Die Frage ist nur, ob sich die Politik für diese partizipativen Angebote weiterhin starkmachen wird. Die AfD Sachsen wendet sich in ihrem „Regierungsprogramm” gegen „ein vorrangig politisch motiviertes, propagandahaft-erzieherisches Musikund Sprechtheater”. Sind damit auch die Bürgerbühnen gemeint? Was ist mit anderen Formaten, zum Beispiel dem Gesprächsformat „Dialog”, das das Theater in Freiberg im Spielplan hat? Die AfD hatte anlässich einer Folge, bei der eine Publizistin und ein Pfarrer über die Neue Rechte diskutieren sollten, beanstandet, mit diesem Format würde indirekt Wahlkampf gegen die AfD betrieben. Die künstlerische Theaterleitung widerspricht dieser Sicht. Der „Dialog” sei Teil eines bestätigten Konzepts des Theaters zum Kulturpakt 2019–2022, und sie fügt hinzu: „Die in einem Schreiben sowie öffentlich in einer Stadtratssitzung erfolgte Aussage, dass ‚derartige Veranstaltungen in Zukunft nicht mehr in den Räumlichkeiten und in Verantwortung des Theaters organisiert und durchgeführt werden dürfen’, halten wir für einen deutlichen Eingriff in die Spielplangestaltung, den wir entschieden ablehnen.”

Ist hier die Kunstfreiheit in Gefahr?
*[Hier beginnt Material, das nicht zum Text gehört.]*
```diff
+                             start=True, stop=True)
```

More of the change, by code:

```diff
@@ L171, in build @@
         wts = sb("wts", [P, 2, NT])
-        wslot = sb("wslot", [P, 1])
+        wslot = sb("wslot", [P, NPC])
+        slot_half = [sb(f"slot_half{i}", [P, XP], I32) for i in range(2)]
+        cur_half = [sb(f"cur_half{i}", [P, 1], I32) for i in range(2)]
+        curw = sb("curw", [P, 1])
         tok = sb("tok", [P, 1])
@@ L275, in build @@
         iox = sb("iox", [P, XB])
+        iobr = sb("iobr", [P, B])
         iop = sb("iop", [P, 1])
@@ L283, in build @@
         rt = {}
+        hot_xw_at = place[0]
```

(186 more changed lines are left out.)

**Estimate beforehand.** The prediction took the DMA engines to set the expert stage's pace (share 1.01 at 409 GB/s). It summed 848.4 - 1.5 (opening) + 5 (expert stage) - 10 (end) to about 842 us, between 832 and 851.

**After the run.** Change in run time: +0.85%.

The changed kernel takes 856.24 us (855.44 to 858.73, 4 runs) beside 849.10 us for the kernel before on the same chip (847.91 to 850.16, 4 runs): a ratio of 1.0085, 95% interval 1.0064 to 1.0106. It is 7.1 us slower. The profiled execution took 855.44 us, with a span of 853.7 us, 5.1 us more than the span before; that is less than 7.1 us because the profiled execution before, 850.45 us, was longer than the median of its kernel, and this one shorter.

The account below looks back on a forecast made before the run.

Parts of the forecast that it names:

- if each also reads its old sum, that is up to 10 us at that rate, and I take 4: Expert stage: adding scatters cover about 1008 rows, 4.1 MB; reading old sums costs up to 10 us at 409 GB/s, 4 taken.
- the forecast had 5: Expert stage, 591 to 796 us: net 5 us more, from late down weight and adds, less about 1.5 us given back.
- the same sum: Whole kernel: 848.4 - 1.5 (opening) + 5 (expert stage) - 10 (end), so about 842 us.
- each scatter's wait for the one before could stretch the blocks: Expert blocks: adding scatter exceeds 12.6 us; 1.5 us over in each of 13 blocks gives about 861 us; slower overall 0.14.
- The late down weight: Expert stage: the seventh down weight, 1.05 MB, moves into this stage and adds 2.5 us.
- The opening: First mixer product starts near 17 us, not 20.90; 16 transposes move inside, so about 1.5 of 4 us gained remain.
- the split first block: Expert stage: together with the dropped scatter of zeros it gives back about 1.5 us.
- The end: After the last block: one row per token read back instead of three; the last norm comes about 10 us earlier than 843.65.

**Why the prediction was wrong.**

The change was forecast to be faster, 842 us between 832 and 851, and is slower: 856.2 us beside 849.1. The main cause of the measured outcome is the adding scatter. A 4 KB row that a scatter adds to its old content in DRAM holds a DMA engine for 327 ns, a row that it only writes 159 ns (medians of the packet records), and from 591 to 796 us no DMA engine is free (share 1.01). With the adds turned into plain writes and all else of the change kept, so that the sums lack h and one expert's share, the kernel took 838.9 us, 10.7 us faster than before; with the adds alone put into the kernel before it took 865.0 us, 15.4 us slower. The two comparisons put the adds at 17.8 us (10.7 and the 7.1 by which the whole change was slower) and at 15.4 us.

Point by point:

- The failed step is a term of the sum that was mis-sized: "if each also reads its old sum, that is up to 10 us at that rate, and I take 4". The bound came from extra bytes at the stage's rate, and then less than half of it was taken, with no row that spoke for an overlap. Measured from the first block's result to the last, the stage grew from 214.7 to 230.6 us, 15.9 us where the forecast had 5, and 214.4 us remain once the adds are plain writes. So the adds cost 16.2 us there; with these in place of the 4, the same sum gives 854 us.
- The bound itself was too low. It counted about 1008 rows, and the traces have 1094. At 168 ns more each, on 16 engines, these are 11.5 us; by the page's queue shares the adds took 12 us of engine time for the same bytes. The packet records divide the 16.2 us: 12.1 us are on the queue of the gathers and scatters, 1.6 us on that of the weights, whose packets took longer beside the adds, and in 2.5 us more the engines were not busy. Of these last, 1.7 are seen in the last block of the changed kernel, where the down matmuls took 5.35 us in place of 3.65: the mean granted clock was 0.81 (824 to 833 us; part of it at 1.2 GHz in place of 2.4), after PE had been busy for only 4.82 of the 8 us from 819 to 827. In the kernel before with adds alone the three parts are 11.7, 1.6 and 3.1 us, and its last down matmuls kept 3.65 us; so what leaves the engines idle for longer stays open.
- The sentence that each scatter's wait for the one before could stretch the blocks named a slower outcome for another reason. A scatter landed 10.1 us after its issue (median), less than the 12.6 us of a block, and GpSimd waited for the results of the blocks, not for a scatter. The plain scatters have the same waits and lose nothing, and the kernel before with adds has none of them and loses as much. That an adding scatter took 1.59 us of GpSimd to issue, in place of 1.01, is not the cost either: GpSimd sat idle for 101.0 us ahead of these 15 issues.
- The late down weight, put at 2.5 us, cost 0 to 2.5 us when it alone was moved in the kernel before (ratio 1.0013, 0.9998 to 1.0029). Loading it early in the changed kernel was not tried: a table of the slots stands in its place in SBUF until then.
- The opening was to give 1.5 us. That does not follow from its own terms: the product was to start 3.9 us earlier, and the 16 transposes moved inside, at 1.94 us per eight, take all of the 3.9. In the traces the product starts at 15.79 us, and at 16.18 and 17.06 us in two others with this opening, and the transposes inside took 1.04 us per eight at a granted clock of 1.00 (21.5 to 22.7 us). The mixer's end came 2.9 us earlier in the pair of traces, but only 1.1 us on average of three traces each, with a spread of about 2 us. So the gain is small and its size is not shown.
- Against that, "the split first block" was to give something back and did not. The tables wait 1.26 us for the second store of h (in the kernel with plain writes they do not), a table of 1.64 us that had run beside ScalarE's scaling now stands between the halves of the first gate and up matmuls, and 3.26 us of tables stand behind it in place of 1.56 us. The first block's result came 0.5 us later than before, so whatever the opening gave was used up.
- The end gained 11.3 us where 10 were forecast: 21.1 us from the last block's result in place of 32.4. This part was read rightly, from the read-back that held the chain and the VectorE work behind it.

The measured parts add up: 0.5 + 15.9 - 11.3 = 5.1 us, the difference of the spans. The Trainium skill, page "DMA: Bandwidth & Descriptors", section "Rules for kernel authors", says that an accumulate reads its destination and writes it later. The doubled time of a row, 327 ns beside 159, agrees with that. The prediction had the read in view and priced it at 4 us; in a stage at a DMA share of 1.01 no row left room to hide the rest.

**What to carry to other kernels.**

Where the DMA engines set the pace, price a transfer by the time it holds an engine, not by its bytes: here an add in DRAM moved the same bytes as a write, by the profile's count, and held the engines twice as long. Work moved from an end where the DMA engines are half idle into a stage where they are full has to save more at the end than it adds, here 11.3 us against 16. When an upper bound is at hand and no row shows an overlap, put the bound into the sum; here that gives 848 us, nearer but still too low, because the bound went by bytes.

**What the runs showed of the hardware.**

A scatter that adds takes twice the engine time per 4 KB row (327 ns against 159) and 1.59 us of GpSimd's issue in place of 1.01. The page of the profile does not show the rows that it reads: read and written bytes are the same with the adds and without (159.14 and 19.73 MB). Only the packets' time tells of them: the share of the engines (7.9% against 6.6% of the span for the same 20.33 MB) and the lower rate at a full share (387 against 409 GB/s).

Auch und besonders auf kommunaler Ebene? Vor diesem Hintergrund sind Antworten vielsagend, die die Intendanten auf die Frage geben, ob der Bund bei der Theaterfinanzierung künftig stärker mitmischen soll: 13 Theater bejahen die Frage, 11 Theater finden, die Frage greife zu kurz. Lutz Hillmann (Bautzen) plädiert dafür, dass der Bund in die Theaterfinanzierung einbezogen werden sollte, „damit wir von möglichen politischen Konstellationen, die auf Landesebene in Kultur eingreifen wollen, unabhängiger werden”. //

Der Autor ist Theaterredakteur beiMDR Kultur und Mitinitiator der Umfrage.